Is this what Rprof() tells you?
On my system, combn() is the culprit
> Rprof()
> outcomes <- 1:25
> nada <- replicate(200, {apply(combn(outcomes,2),2,column2list);NULL})
> Rprof(NULL)
> summaryRprof()
$by.self
self.time self.pct total.time total.pct
"combn" 0.64 61.54 0.70 67.31
"apply" 0.20 19.23 1.04 100.00
"FUN" 0.10 9.62 1.04 100.00
"!=" 0.04 3.85 0.04 3.85
"<" 0.02 1.92 0.02 1.92
"-" 0.02 1.92 0.02 1.92
"is.null" 0.02 1.92 0.02 1.92
And it hardly takes any time at that!
HTH,
Chuck
p.s. Isn't
as.data.frame( combn( outcomes, 2 ) )
or
combn(outcomes, 2, list )
good enough?
Any constructive suggestions will be greatly
> appreciated. Thanks for your consideration,
>
> C
>
> code:
> ------------
> unionIndependant <- function(outcomes) {
> intsctn <- c()
> column2list <- function(x){list(x)}
> pb <-
> ProgressBar(max=length(outcomes),stepLength=1,newlineWhenDone=TRUE)
> for (i in 2:length(outcomes)){
> increase(pb)
> outcomes_ <- apply(combn(outcomes,i),2,column2list)
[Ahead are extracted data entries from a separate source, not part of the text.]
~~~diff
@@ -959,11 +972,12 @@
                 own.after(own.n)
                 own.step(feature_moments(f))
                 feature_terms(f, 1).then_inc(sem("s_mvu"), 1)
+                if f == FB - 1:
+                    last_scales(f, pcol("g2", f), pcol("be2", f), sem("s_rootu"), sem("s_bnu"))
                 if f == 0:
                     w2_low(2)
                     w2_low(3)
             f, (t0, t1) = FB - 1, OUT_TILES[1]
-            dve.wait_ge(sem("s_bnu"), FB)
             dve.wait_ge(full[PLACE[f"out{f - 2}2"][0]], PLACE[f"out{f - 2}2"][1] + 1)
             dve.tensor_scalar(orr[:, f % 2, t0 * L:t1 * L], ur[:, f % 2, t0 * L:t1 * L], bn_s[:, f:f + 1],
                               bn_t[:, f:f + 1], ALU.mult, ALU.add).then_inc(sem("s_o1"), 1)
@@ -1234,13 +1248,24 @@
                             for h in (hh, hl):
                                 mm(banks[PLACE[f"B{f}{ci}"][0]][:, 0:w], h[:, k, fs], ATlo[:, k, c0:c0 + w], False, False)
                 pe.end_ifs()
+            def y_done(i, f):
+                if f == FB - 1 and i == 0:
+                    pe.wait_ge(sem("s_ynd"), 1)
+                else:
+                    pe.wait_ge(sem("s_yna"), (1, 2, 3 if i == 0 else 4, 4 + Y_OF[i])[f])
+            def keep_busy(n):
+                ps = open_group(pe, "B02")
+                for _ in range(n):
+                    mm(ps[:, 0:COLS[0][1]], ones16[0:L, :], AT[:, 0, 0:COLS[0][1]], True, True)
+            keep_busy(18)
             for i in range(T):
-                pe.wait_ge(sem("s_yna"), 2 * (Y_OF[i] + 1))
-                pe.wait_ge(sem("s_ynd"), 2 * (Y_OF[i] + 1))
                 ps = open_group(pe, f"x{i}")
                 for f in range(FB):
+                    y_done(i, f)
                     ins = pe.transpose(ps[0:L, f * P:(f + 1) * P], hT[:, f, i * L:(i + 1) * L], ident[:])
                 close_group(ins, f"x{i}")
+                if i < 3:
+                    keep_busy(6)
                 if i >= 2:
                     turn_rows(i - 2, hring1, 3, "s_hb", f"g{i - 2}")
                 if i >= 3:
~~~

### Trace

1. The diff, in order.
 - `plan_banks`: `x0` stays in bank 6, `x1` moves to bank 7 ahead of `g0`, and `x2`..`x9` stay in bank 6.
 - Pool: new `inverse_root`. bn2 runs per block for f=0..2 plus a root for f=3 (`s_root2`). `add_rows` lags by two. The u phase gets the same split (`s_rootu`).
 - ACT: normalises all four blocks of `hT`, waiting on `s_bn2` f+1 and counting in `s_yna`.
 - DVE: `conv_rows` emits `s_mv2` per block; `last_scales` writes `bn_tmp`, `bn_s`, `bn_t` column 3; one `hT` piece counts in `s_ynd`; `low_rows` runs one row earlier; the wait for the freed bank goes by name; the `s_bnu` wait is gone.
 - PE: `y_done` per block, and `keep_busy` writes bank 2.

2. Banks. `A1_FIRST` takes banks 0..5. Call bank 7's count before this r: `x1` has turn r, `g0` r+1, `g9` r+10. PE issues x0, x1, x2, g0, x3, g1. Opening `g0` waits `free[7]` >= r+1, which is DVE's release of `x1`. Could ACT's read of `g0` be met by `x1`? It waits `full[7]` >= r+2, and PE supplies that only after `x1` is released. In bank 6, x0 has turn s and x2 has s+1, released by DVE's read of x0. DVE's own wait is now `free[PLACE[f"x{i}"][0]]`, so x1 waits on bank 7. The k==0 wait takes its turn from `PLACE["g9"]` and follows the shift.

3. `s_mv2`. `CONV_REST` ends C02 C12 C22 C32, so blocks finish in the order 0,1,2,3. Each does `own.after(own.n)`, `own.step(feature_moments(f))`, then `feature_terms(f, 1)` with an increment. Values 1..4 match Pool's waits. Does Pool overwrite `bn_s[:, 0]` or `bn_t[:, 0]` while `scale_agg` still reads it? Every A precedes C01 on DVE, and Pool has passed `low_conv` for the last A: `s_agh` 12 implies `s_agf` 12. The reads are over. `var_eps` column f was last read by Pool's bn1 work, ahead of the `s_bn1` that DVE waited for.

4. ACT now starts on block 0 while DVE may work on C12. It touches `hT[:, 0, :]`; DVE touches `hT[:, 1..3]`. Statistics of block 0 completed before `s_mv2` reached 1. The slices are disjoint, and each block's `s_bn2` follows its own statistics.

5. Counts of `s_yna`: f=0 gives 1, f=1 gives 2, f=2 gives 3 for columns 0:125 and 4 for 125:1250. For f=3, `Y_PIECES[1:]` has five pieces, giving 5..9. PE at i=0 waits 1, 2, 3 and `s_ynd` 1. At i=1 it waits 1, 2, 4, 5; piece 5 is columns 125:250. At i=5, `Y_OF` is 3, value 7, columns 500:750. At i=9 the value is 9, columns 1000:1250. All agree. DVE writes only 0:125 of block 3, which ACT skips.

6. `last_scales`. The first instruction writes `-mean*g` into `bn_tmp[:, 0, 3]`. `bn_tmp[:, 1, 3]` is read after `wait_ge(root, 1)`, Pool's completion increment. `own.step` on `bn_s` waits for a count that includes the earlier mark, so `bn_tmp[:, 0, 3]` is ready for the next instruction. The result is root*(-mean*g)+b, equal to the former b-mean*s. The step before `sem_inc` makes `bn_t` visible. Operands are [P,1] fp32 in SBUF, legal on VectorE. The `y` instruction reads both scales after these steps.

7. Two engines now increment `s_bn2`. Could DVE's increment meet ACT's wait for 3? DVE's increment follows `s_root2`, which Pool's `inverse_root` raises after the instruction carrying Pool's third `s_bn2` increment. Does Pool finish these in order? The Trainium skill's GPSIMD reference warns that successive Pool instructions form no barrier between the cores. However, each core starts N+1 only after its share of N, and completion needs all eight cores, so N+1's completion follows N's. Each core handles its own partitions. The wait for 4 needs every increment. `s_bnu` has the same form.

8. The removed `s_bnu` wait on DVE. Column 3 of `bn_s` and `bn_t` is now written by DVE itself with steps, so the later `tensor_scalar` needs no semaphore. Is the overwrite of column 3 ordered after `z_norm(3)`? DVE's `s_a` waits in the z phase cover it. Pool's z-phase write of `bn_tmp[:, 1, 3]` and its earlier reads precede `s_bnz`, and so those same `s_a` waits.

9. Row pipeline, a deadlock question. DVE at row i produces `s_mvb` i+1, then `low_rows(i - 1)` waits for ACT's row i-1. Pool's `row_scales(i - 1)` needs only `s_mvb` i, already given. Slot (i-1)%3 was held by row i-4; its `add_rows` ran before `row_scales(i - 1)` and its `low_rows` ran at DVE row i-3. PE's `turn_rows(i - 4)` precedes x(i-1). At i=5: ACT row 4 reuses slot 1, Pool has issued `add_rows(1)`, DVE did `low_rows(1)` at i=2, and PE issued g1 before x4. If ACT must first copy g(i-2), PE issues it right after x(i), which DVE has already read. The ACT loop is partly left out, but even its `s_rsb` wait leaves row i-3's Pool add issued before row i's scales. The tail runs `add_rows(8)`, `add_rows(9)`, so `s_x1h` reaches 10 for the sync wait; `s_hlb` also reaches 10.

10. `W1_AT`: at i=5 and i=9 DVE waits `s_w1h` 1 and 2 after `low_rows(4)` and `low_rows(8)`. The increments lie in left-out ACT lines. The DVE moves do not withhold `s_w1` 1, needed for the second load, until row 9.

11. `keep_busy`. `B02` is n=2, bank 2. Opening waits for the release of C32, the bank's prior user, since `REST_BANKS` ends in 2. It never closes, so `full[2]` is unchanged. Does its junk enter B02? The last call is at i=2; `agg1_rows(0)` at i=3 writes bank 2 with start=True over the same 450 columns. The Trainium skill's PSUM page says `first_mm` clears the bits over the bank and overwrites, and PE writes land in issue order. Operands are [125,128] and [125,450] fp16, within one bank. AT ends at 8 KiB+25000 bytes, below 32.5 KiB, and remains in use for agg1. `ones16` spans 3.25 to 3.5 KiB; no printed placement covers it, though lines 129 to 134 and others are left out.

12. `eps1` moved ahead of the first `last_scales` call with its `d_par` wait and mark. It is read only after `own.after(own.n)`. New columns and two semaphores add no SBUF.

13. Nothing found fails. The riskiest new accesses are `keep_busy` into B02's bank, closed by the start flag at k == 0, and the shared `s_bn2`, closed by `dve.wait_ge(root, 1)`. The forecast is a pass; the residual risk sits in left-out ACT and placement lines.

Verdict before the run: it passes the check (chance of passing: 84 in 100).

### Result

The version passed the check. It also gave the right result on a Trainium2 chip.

> for (j in 1:length(outcomes_)){outcomes_[[j]] <-
> outcomes_[[j]][[1]]}
> outcomes_container <- mclapply(outcomes_,prod,mc.cores=3)
> intsctn[i] <- sum(unlist(outcomes_container))
> }
> intsctn <- intsctn[-1]
> return(sum(outcomes) - sum(intsctn[which(which((intsctn %in% intsctn))
> %% 2 == 1)]) + sum(intsctn[which(which((intsctn %in% intsctn)) %% 2 == 0)])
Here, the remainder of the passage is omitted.